Stored records:
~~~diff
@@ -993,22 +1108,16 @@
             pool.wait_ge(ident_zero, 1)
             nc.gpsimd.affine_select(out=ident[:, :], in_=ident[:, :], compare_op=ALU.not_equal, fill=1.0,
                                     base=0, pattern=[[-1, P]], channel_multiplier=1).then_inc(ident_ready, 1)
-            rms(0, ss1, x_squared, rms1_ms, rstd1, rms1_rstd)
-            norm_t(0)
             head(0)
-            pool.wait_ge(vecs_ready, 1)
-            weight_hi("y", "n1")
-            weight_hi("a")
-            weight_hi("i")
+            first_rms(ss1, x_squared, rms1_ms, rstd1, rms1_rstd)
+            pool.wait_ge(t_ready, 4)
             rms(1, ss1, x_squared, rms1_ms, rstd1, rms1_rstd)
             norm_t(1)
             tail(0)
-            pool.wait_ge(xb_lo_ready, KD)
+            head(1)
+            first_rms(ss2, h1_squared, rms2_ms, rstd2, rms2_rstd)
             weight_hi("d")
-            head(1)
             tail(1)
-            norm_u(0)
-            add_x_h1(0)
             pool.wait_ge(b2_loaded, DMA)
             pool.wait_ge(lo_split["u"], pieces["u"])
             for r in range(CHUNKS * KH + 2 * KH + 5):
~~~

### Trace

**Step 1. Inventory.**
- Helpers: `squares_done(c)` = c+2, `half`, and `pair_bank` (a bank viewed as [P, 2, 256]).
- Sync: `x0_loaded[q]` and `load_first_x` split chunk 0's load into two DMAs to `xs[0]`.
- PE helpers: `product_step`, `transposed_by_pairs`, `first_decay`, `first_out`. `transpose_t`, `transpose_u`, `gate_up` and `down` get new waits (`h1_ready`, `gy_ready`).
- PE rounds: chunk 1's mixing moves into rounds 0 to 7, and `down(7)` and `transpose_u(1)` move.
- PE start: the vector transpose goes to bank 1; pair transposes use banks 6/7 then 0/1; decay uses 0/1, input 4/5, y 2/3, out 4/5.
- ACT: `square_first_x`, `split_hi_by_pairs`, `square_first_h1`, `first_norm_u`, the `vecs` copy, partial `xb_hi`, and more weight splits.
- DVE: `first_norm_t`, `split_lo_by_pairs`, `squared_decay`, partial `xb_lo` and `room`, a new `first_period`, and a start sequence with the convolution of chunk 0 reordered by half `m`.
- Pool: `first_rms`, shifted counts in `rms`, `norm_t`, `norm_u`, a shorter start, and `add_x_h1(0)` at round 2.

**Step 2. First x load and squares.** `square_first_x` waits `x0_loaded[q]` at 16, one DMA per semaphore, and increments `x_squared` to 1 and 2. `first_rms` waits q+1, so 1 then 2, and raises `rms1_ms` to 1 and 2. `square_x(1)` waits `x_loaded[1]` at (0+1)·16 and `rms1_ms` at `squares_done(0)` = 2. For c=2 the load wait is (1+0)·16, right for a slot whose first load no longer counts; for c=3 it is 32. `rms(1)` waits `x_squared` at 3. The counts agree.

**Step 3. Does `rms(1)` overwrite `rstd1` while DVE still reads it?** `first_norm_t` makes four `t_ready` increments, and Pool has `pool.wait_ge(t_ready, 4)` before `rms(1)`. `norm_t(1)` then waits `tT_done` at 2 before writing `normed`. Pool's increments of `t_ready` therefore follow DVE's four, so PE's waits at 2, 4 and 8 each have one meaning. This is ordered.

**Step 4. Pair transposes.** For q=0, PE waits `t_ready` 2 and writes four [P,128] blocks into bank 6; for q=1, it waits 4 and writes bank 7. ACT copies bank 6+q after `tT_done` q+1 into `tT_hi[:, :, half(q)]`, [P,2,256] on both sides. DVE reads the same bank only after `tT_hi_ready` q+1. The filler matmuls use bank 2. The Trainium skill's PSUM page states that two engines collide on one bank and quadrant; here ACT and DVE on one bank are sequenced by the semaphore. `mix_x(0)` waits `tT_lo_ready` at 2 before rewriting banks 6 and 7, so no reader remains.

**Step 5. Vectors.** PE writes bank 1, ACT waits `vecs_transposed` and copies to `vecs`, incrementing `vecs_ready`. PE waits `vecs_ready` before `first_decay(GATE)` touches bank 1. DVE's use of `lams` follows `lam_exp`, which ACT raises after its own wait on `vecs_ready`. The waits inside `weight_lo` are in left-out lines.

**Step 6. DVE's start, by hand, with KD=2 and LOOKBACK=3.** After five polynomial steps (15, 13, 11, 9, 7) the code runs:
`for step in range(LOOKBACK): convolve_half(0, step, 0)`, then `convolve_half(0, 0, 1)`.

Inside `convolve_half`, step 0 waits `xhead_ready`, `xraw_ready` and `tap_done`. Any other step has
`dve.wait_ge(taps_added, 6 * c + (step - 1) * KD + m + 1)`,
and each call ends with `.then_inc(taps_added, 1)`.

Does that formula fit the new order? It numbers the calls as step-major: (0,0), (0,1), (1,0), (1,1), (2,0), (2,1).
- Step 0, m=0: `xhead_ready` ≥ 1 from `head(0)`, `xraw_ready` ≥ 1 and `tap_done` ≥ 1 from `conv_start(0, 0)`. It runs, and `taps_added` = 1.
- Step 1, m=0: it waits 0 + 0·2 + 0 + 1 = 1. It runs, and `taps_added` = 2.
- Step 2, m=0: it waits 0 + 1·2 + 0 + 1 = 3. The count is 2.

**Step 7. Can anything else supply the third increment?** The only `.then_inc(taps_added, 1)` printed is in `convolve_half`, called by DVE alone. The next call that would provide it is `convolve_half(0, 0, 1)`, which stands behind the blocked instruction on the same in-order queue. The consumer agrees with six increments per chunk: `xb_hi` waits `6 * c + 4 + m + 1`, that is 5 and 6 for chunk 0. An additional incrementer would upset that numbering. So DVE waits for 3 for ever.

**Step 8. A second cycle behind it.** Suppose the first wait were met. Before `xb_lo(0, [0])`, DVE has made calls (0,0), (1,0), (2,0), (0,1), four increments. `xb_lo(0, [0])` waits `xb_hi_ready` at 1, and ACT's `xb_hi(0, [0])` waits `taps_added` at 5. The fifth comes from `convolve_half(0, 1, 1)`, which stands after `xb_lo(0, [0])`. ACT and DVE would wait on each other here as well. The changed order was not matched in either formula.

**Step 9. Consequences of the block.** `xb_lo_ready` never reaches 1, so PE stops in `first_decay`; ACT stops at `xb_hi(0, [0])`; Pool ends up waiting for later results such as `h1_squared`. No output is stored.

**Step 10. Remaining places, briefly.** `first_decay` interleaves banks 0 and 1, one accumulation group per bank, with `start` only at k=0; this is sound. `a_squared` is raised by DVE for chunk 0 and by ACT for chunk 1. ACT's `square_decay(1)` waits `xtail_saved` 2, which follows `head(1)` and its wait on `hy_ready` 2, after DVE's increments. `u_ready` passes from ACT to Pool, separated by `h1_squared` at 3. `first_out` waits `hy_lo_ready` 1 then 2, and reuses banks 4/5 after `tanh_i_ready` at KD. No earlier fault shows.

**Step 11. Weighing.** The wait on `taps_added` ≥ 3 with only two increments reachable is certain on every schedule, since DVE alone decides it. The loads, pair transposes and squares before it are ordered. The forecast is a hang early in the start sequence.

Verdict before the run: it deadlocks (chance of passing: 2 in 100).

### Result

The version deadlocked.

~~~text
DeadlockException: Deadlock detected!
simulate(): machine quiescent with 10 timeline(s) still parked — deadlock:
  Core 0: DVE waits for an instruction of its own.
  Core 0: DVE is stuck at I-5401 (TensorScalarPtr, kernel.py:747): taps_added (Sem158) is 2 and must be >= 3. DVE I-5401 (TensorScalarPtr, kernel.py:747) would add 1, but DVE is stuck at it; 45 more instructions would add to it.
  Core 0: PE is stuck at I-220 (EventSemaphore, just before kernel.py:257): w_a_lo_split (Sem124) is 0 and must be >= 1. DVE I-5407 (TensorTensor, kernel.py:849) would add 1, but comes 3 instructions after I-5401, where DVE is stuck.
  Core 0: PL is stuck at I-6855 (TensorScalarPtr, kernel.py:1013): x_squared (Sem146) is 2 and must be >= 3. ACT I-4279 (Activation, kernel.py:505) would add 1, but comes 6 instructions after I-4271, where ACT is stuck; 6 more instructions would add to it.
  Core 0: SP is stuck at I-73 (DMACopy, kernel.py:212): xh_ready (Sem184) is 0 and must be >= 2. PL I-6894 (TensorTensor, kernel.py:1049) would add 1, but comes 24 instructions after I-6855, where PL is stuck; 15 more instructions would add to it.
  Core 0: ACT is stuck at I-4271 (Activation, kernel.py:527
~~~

## REQUIREMENT
Going through the data above, count each line that contains "TensorScalarPtr" and give only that figure.

## RESULT OF THE EXERCISE
2